Элиза вспыхнула.
— Я собиралась рассказать тебе. В ту ночь, когда мы натолкнулись на засаду, я хотела рассказать тебе о ребенке… и о моем отце.
Брайан поиграл ее блестящим локоном, и его улыбка стала шире.
— Хорошо, что ты собиралась во всем признаться. Почему-то твою тайну я связывал с недоверием ко мне, а если бы во всем призналась, я понял бы, что ты мне доверяешь и наконец-то смогла меня полюбить. Я чувствовал себя таким глупцом… я даже не догадывался. Боже мой, я знал Генриха лучше, чем кто-либо другой! Ты явно унаследовала его нрав! А твои волосы — настоящее знамя Плантагенетов! — Его улыбка погасла и синие глаза помрачнели. — Элиза… почему же той ночью, в лесу, ты ничего не сказала мне? Ты могла бы спастись… от меня. Я никогда не выдал бы твою тайну.

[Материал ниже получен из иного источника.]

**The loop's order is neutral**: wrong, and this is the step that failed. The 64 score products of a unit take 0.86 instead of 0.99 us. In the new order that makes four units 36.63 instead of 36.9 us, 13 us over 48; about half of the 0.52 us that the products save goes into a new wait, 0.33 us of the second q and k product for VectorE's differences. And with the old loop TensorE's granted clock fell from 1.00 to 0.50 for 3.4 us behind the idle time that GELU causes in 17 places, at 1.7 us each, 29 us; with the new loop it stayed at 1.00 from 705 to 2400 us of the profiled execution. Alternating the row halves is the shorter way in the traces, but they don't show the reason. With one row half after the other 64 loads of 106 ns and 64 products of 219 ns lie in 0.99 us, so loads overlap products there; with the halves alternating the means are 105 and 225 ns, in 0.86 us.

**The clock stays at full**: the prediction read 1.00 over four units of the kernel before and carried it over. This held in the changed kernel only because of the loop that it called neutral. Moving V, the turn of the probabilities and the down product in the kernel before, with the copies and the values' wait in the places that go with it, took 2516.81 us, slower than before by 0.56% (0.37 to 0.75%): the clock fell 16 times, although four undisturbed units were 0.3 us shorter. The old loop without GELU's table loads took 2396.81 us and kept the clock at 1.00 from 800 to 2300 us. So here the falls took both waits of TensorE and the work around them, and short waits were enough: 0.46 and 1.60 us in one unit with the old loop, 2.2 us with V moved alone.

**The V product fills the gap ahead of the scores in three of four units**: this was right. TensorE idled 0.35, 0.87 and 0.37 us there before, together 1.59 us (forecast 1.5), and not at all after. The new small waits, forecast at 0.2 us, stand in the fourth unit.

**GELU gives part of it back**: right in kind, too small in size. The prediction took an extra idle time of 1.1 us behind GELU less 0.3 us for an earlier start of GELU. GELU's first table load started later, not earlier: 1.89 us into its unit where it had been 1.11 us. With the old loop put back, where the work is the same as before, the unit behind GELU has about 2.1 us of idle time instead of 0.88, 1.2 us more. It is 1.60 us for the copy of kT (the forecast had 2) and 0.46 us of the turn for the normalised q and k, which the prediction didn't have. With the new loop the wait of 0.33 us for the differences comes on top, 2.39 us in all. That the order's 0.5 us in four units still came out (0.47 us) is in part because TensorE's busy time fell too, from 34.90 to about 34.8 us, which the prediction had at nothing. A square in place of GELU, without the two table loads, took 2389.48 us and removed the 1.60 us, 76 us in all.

— Теперь я знаю об этом, — тихо ответила она. — Но тогда я боялась. Генрих предупреждал меня… Монтуа невелико, но я не могла позволить себе выдать эту тайну. Если Джон узнает… Брайан, это принесет неприятности нам обоим. Или… или Леноре, если с нами что-нибудь случится.
— Я буду беречь эту тайну. И знаешь, я рад, что ты решила сохранить ее от меня любой ценой.
Элиза опустила глаза.
— Я боялась из-за Перси. Он был слишком тщеславен, он никогда бы не женился на внебрачной дочери, тем более дочери короля. Он считал Генриха старым распутником.
— Могу только повторить, что очень рад этому, — еще тише ответил Брайан. Он помолчал минуту. Насытившись наконец, Ленора заснула. Не замечая боли, он бережно взял ее на руки. — Моя дочь, — он улыбнулся Элизе, — потомок Вильгельма Завоевателя, и я горжусь этим.
Элиза заулыбалась, но вскоре морщинка прорезала ее лоб.
— А я не уверена, что горжусь своей родословной. Ведь Джон тоже мой сводный брат, как и Ричард, а Генрих был. таким развратником!
Брайан услышал, что ребенок замурлыкал во сне. Побоявшись встать, он прошептал Элизе:
— Возьми ее, она уже спит.
Элиза осторожно положила Ленору в колыбель. Брайан протянул к Элизе руки, и сердце ее забилось, когда она вернулась к мужу и снова легла рядом с ним.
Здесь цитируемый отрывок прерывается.